# YOUR INSTRUCTIONS
Look through the entries. Copy each line that has the word "forms".

Data records:
# # # #

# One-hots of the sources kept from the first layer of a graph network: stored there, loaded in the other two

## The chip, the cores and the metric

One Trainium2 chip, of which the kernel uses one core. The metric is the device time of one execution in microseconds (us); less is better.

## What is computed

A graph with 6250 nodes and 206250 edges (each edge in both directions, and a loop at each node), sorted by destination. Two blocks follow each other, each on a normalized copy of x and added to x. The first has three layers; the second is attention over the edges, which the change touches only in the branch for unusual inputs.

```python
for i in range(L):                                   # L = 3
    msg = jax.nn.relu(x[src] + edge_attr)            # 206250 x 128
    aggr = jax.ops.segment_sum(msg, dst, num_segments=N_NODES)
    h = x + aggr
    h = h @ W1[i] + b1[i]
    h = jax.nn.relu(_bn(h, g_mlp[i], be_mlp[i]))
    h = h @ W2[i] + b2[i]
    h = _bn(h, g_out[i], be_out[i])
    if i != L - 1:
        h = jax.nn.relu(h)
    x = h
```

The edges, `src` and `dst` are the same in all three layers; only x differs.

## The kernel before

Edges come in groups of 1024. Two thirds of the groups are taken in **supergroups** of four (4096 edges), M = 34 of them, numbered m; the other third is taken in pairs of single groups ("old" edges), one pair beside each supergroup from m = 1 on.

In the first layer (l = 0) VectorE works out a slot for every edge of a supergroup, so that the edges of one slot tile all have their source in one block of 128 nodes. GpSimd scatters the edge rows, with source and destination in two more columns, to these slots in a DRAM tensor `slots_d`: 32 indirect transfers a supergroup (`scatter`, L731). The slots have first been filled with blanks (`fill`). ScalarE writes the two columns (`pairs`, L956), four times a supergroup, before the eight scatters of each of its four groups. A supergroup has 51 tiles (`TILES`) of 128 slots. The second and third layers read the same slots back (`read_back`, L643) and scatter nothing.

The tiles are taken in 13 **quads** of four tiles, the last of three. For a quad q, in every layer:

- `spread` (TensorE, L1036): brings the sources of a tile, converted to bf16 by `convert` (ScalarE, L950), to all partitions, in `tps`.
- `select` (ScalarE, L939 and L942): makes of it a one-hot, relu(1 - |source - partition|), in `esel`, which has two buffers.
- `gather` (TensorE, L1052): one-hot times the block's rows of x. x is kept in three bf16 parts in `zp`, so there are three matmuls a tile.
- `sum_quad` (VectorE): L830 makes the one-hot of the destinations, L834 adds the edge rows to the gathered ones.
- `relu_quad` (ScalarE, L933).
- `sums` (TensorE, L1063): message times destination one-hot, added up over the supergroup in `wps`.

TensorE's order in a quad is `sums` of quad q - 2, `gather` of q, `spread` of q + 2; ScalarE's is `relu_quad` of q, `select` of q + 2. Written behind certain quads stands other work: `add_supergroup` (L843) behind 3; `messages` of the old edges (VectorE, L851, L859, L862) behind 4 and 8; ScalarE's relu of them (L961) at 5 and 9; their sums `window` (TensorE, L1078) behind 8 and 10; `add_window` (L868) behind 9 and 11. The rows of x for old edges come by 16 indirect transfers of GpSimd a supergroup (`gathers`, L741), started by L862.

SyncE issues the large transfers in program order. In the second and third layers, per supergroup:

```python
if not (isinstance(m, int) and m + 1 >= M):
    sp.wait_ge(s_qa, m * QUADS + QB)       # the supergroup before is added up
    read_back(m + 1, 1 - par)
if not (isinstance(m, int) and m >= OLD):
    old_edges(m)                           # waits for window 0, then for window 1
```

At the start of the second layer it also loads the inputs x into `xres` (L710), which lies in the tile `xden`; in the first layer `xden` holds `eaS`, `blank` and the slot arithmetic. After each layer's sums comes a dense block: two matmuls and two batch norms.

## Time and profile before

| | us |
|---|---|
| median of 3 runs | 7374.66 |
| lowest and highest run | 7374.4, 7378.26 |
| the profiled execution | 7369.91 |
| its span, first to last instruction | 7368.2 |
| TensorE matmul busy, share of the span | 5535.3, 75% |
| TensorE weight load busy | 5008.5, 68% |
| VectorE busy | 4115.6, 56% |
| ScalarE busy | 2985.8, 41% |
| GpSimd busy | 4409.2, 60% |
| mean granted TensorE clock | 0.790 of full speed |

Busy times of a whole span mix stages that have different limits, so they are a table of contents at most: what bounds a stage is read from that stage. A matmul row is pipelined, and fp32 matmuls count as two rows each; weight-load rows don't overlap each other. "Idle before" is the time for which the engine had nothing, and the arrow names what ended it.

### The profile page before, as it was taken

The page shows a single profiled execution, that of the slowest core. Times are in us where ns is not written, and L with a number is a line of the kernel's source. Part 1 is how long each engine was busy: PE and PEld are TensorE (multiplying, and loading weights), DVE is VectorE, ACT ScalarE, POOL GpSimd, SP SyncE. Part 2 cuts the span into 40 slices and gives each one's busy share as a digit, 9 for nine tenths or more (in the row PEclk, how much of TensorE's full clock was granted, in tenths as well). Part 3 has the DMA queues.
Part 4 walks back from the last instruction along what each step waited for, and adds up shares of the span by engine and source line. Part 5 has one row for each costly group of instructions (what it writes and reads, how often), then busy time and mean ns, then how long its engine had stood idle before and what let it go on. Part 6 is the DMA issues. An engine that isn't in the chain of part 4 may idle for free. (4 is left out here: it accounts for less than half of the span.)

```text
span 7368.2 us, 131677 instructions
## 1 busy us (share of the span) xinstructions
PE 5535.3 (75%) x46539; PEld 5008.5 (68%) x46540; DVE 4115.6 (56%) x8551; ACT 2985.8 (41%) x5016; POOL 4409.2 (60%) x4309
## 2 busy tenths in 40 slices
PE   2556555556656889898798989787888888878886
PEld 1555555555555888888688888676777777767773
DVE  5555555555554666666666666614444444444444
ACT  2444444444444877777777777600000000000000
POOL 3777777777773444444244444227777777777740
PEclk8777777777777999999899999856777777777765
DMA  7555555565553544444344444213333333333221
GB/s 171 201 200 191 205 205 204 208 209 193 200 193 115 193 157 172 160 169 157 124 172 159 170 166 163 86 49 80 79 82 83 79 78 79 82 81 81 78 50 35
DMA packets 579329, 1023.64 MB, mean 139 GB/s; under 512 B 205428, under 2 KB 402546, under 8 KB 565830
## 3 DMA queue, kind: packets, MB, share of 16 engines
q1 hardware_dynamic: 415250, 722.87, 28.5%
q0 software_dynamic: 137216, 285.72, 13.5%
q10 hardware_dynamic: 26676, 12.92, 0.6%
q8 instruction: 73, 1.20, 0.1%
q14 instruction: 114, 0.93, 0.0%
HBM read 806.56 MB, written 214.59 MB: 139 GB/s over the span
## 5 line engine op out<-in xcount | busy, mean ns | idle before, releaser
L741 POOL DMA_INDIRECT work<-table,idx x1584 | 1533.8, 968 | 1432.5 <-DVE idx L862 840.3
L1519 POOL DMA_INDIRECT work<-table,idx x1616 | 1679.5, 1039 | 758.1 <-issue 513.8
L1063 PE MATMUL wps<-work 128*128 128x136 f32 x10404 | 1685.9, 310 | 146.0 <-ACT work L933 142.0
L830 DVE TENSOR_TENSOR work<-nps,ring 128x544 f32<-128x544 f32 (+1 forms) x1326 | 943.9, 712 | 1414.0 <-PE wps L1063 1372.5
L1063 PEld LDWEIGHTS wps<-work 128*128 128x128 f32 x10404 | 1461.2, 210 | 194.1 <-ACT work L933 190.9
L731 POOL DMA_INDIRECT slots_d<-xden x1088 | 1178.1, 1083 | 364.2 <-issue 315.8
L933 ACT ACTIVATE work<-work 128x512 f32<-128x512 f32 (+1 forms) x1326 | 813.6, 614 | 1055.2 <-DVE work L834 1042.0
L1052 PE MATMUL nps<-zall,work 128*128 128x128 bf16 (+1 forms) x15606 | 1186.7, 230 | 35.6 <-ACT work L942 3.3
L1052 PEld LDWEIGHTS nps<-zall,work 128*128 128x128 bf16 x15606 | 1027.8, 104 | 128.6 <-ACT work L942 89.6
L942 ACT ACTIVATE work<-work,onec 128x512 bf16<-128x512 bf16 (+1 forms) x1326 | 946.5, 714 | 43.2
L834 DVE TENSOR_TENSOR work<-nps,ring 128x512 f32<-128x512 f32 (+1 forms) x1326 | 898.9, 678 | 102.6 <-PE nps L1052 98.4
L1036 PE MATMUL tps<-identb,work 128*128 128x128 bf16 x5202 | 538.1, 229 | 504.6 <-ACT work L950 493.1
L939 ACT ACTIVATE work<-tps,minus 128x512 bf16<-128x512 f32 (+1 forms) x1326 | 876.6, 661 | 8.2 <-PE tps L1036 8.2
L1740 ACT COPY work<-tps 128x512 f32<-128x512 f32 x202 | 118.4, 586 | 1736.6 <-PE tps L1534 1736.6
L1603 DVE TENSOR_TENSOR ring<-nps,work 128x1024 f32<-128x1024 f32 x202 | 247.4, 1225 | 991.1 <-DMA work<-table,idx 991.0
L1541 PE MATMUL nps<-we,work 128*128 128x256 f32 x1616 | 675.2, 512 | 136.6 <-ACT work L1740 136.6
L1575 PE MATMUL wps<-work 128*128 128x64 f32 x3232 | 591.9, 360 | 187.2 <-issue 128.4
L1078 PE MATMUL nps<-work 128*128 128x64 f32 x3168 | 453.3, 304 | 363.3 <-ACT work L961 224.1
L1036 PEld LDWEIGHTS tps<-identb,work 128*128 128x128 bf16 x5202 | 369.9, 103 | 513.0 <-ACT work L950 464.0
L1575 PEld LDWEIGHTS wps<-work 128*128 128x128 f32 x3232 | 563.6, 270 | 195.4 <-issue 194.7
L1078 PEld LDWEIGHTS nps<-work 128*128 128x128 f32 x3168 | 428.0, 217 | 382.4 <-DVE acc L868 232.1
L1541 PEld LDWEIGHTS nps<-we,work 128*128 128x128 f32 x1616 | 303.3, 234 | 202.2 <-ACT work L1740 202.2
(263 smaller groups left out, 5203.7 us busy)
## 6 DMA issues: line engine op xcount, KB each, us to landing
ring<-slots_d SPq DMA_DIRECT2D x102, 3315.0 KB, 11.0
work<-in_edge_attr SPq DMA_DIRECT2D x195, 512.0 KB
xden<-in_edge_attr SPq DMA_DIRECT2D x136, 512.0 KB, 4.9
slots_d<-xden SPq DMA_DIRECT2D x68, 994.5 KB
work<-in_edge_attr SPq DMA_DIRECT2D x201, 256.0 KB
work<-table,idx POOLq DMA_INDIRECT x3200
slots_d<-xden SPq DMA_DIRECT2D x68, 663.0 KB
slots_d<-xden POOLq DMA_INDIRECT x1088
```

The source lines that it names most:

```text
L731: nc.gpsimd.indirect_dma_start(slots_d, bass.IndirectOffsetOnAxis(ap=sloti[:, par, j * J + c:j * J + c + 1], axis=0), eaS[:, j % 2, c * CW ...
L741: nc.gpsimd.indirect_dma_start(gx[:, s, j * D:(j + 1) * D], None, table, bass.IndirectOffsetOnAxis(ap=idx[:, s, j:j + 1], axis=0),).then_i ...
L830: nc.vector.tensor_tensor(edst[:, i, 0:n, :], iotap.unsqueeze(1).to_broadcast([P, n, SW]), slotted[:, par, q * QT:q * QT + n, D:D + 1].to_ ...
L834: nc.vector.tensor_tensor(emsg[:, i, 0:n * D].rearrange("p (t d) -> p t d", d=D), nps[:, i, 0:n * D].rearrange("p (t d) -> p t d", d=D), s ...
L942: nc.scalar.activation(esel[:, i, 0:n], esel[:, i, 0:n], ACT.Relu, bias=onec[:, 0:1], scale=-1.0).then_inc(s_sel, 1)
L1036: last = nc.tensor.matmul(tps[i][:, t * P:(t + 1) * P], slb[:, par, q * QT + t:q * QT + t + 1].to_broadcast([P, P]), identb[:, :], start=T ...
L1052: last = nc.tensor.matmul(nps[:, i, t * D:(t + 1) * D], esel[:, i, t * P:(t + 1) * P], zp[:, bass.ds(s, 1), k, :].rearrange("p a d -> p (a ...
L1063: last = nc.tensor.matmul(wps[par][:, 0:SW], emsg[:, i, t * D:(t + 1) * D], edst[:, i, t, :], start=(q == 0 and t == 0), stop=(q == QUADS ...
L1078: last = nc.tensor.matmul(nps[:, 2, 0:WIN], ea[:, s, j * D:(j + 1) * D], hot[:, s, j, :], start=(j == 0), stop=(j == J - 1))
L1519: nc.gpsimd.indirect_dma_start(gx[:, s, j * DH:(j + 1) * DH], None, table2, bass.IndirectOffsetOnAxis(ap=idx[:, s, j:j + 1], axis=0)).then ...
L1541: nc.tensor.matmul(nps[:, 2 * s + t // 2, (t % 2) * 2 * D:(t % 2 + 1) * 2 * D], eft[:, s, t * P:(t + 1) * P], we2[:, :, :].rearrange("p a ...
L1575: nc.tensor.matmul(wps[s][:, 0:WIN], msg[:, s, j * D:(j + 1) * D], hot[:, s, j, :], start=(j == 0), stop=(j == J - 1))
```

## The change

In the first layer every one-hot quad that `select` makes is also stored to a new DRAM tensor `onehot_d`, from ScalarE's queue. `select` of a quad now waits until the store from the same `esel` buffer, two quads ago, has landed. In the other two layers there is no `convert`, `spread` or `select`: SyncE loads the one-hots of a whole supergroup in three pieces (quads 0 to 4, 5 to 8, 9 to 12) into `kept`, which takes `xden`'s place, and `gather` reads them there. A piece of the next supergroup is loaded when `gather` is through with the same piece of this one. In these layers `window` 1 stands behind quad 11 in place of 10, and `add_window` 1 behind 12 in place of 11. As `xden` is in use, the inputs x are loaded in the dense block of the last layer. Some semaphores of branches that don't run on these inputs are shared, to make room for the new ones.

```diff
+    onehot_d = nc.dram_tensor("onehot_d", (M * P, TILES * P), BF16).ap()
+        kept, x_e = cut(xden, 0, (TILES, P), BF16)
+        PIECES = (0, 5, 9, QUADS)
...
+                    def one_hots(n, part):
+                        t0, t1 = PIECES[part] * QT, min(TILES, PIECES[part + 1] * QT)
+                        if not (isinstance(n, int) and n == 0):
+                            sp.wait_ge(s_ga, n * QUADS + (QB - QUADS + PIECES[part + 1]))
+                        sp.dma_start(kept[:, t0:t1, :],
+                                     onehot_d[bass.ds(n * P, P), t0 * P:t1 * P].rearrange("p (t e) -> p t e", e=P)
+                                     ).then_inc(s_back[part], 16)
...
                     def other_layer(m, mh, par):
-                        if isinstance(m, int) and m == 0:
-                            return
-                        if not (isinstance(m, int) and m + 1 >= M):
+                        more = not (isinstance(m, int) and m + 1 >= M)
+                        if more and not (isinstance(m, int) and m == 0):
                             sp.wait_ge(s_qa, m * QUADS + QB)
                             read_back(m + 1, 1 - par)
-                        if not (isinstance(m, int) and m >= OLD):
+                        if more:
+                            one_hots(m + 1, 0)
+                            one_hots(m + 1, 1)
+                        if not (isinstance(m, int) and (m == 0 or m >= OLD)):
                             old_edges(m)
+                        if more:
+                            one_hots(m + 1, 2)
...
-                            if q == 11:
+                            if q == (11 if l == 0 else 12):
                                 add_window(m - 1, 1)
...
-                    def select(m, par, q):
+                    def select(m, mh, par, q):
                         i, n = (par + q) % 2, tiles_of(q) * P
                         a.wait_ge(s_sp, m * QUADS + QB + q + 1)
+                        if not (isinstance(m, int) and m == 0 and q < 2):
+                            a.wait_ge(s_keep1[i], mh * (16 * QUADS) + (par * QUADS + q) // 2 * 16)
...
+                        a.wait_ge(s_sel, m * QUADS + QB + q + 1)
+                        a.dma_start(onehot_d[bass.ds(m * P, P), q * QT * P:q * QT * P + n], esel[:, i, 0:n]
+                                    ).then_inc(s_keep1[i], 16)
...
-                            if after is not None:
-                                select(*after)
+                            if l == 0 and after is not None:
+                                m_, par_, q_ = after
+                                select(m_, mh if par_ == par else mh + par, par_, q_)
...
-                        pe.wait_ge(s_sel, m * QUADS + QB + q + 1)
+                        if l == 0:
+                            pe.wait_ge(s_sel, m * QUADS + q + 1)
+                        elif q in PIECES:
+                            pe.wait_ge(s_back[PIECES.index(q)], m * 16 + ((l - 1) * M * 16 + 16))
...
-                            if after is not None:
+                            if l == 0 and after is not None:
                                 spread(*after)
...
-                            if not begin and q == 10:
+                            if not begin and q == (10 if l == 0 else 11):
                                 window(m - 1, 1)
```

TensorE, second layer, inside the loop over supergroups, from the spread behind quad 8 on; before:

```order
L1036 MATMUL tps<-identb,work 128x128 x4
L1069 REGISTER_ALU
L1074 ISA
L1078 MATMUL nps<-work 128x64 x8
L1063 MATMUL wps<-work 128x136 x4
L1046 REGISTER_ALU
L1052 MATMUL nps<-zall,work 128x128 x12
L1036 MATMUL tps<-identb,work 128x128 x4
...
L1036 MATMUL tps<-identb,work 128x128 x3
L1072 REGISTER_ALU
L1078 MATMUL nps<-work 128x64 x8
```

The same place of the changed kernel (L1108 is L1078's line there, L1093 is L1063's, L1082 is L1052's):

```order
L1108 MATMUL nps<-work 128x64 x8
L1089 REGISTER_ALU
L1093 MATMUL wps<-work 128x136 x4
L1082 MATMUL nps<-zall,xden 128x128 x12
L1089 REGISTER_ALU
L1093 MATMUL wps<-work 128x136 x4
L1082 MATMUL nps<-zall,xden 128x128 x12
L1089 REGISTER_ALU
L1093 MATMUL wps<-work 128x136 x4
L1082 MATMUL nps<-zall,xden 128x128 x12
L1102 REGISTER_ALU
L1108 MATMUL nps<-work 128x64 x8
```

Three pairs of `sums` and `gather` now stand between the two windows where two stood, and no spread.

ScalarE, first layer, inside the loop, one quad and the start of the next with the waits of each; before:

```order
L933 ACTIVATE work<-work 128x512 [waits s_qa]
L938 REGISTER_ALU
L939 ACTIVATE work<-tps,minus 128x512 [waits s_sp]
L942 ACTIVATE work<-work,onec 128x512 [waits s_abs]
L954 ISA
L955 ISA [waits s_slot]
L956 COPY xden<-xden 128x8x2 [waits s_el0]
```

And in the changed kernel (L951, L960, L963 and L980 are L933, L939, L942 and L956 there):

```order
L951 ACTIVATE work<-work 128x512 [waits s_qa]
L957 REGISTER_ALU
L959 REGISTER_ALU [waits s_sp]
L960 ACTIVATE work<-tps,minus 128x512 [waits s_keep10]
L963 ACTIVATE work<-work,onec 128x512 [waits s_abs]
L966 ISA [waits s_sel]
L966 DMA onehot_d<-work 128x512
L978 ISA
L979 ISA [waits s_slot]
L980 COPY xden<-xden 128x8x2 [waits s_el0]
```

# # # #

# EXPECTED ANSWER
L830 DVE TENSOR_TENSOR work<-nps,ring 128x544 f32<-128x544 f32 (+1 forms) x1326 | 943.9, 712 | 1414.0 <-PE wps L1063 1372.5
L933 ACT ACTIVATE work<-work 128x512 f32<-128x512 f32 (+1 forms) x1326 | 813.6, 614 | 1055.2 <-DVE work L834 1042.0
L1052 PE MATMUL nps<-zall,work 128*128 128x128 bf16 (+1 forms) x15606 | 1186.7, 230 | 35.6 <-ACT work L942 3.3
L942 ACT ACTIVATE work<-work,onec 128x512 bf16<-128x512 bf16 (+1 forms) x1326 | 946.5, 714 | 43.2
L834 DVE TENSOR_TENSOR work<-nps,ring 128x512 f32<-128x512 f32 (+1 forms) x1326 | 898.9, 678 | 102.6 <-PE nps L1052 98.4
L939 ACT ACTIVATE work<-tps,minus 128x512 bf16<-128x512 f32 (+1 forms) x1326 | 876.6, 661 | 8.2 <-PE tps L1036 8.2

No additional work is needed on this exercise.